BSWW never mentions racing. The children are competitive and curious enough that short 50 meter comparisons of speed and angle will spontaneously arise but they never last long. There can be too much emphasis put on competition results at a young age when kids want to play, dream, and hang out with their friends.

One objective here is for children to quickly gain a clear minded understanding of safety, seamanship and small boat handling. The program teaches children how to think independently and opens the world of thought just a bit.

Most people do not understand Bermuda Schools WaterWise until they see and experience its transforming impact on students. The students go solo from their first moment on the water and from a small boat they learn that the sea is a severe disciplinarian.

The students’ ability to concentrate on the task at hand, to let go of panic and attitude, to work in concert with classmates, to have confidence in their ability to train, practice and accomplish something they have never done improve markedly. Test results from a critical set of international exams given across the school system show that WaterWise students perform better than those without the WaterWise experience.

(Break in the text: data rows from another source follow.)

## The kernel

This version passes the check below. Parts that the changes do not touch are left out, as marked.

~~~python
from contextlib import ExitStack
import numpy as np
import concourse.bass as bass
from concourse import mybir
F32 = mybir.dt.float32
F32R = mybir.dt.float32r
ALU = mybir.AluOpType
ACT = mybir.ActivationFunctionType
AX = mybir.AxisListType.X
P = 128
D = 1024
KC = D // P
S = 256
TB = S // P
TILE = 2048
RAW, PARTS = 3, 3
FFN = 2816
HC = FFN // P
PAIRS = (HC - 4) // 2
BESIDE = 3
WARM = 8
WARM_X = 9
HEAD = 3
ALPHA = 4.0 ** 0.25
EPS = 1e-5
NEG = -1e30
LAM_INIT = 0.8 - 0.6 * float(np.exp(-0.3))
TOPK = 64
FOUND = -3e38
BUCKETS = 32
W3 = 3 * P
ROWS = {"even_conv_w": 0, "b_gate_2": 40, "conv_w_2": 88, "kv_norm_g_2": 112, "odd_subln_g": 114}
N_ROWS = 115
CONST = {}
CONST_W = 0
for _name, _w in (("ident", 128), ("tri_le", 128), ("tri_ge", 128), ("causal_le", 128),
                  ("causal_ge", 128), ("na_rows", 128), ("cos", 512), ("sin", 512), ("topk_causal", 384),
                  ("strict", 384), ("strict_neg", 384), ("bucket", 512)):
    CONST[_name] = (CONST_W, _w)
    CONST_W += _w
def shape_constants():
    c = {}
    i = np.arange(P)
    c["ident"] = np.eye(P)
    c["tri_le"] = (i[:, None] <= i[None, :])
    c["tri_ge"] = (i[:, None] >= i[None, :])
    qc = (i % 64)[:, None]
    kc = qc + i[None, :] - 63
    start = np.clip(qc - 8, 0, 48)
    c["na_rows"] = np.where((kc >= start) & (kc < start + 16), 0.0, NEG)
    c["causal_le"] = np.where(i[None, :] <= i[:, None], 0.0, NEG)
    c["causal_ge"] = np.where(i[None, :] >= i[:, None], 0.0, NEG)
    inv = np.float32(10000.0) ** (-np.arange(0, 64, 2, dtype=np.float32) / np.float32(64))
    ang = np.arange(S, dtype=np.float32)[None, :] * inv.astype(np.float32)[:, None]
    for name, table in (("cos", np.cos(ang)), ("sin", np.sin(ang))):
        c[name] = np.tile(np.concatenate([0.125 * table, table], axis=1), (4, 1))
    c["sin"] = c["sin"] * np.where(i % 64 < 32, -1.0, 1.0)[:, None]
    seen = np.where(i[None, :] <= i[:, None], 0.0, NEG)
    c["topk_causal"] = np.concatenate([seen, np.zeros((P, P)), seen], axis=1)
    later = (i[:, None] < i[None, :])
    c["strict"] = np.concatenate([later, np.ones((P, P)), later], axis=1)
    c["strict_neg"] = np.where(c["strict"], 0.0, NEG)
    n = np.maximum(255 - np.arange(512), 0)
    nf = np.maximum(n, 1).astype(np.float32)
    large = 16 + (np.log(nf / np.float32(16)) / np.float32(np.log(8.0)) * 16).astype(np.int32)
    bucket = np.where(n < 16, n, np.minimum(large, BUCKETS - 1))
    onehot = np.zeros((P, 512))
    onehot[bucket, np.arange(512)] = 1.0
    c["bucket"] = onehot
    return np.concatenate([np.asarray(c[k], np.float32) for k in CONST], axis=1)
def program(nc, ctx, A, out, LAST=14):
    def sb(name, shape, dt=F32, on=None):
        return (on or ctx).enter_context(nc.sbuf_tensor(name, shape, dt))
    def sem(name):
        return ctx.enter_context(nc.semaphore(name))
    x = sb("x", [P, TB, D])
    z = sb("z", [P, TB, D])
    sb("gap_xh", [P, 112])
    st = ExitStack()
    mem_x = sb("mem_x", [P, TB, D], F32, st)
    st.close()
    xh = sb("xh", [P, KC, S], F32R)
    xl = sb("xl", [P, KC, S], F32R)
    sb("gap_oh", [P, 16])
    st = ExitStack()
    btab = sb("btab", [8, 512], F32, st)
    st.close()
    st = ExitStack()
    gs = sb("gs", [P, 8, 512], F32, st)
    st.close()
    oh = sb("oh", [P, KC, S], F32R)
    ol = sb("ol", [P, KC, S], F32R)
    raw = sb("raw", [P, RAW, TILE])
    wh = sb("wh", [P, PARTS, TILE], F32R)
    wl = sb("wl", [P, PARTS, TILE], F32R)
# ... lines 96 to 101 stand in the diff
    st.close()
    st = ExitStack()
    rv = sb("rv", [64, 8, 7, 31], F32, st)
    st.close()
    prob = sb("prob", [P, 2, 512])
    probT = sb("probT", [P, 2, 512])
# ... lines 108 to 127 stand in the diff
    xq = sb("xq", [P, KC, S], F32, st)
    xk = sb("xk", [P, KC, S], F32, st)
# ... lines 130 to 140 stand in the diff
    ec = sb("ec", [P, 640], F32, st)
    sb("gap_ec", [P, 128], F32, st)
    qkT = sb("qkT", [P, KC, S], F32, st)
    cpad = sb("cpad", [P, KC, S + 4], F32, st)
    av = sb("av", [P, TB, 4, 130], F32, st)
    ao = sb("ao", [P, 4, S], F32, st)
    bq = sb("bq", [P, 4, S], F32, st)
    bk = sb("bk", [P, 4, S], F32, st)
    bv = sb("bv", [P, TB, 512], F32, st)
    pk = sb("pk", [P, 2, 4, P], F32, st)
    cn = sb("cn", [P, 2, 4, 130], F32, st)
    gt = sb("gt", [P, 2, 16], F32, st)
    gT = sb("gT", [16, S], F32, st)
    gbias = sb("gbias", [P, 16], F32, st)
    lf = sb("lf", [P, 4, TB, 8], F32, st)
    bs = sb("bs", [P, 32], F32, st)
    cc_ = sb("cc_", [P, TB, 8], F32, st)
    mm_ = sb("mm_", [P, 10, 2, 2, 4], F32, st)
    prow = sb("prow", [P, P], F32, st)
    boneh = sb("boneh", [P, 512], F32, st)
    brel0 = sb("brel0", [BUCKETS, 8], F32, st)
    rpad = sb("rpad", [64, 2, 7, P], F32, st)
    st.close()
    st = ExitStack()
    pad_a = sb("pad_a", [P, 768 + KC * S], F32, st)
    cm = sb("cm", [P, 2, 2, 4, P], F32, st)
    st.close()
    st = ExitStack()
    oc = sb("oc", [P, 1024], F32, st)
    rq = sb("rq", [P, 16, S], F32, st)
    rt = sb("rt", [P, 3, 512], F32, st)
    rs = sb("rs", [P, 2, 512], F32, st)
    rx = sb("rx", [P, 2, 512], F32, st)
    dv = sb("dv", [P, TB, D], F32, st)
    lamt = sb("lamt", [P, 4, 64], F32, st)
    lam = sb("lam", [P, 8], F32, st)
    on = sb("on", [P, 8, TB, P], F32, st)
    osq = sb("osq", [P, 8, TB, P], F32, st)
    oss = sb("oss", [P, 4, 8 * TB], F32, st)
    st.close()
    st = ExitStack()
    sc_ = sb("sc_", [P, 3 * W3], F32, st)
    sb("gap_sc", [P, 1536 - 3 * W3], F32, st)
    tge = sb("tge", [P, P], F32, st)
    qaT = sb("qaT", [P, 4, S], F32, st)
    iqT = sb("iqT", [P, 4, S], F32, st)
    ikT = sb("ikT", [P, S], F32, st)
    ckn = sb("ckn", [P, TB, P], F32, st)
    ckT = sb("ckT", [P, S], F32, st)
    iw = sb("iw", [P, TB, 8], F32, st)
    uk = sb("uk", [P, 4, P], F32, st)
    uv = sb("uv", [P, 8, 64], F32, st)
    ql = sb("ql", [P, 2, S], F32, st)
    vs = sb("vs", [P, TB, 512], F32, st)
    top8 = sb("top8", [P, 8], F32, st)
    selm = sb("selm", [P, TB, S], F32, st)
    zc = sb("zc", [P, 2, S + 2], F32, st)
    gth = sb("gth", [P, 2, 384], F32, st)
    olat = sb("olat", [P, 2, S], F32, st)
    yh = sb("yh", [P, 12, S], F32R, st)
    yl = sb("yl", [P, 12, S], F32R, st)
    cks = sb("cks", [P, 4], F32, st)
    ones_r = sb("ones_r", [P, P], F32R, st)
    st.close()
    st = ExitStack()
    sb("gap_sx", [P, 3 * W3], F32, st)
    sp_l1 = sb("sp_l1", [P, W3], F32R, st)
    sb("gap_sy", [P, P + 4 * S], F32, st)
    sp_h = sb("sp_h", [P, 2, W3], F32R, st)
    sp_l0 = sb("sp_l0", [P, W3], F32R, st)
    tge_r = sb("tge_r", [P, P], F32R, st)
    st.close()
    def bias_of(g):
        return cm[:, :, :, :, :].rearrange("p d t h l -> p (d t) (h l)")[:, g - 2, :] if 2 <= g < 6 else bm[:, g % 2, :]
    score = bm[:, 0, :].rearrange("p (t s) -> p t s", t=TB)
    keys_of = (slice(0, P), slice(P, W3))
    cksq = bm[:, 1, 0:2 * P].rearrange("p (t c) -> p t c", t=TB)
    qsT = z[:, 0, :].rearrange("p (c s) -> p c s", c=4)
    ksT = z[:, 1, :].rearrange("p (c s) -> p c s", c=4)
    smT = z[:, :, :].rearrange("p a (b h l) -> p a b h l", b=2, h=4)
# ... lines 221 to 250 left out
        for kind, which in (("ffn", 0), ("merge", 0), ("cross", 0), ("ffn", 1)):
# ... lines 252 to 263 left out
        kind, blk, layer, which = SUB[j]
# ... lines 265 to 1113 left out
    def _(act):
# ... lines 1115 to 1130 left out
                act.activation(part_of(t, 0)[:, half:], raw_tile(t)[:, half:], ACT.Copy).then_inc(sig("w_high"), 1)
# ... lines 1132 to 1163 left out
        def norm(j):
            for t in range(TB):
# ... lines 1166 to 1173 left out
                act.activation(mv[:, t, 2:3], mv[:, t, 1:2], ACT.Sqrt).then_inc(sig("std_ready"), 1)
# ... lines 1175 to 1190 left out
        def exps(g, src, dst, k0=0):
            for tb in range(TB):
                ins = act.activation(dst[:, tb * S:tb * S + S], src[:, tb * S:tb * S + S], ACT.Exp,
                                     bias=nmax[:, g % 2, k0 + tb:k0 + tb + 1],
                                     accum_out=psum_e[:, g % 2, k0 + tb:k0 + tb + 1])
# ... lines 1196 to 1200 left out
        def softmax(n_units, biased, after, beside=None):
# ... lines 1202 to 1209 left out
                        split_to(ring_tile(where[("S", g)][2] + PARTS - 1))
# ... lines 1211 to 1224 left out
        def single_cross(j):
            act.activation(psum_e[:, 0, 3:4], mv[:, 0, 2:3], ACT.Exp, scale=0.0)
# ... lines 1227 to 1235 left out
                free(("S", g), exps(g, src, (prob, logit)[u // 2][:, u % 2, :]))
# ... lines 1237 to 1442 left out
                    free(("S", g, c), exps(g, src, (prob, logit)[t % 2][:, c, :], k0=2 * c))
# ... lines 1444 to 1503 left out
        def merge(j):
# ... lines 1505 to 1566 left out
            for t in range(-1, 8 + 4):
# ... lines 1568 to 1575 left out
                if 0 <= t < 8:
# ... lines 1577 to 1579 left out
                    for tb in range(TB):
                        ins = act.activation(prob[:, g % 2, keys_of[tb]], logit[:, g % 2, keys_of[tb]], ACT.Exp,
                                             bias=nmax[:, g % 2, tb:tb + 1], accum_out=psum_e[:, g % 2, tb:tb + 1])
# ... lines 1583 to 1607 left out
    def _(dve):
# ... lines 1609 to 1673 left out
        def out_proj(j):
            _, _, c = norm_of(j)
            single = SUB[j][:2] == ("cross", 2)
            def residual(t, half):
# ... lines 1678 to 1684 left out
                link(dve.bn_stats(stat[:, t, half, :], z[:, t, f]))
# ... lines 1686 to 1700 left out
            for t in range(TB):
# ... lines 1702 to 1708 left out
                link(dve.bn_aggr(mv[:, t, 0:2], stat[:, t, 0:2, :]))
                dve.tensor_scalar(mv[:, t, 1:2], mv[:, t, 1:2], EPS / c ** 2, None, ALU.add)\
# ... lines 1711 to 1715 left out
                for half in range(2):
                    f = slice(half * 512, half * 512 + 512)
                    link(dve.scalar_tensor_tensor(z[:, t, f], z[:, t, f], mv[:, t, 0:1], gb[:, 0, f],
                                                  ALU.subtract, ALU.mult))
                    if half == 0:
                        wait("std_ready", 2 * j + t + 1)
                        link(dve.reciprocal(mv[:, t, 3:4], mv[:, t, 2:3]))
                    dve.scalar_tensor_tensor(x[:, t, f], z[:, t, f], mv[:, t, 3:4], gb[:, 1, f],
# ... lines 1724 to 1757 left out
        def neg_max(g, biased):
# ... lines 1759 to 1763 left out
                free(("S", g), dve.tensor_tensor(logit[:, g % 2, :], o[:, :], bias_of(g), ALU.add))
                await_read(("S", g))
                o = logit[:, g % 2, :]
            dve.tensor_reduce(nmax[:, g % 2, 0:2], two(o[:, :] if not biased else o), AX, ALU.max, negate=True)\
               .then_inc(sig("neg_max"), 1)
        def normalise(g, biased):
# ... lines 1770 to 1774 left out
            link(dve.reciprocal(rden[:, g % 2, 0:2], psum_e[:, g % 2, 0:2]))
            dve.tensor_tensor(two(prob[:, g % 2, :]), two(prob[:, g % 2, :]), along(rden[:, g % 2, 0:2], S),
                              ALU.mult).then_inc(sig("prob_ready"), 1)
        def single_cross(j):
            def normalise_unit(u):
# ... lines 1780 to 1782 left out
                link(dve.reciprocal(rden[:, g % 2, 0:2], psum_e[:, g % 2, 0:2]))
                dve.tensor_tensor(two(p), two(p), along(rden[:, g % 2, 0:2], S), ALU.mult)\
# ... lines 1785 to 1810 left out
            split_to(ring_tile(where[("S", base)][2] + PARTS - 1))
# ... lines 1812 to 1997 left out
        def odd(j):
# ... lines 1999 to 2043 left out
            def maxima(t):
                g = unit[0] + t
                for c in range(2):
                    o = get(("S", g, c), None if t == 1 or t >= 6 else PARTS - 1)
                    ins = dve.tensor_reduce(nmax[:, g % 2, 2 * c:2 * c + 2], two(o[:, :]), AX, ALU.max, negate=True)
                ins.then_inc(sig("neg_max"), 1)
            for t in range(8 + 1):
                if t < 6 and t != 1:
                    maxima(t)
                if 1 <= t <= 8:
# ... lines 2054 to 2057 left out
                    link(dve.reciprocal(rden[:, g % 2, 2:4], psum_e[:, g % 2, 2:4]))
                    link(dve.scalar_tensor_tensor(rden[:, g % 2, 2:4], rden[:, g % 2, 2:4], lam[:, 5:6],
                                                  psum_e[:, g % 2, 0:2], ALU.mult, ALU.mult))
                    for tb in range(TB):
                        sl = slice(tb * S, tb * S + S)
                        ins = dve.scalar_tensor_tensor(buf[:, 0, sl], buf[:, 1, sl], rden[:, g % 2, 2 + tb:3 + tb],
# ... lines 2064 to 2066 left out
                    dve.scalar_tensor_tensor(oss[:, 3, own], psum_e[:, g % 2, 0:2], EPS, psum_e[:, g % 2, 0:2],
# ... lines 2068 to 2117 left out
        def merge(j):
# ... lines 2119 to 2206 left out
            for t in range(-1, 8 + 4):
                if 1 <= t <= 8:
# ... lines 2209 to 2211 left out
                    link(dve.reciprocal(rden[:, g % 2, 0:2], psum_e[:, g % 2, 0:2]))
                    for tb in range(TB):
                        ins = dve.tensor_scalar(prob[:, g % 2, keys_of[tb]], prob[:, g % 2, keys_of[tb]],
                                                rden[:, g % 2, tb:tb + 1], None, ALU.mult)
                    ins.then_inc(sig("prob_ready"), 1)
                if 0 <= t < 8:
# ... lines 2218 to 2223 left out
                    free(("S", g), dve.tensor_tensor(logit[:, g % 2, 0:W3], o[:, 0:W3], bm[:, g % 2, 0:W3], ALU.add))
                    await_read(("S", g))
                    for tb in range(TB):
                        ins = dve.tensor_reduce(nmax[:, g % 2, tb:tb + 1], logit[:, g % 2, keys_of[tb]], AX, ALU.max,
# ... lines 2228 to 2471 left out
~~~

Unfortunately, the MOED was told by the Government in early 2010 to cut its budget in two days by BDA $6 Million. This resulted in the end of funding for WaterWise, and without funding, BSA had to end its role administering WaterWise for MOED.

However, the middle school teachers were gung-ho to see all their M1 students go through WaterWise so they organized and paid for their own Professional Development Program. This ownership drive shown by the public school teachers convinced Christian Luthi, a local sailor and attorney, to create Bermuda Schools WaterWise Ltd (BSWW) as a not-for-profit organization to keep WaterWise going.

Generous charitable gifts by the Andrew Simpson Sailing Foundation and the Bermuda Security Group (click here) have made this spring’s reinvigoration of the program in all five public middle schools possible. These grants also paid for repairs and replacements at hurricane damaged facilities used by BSWW at both ends of the Island.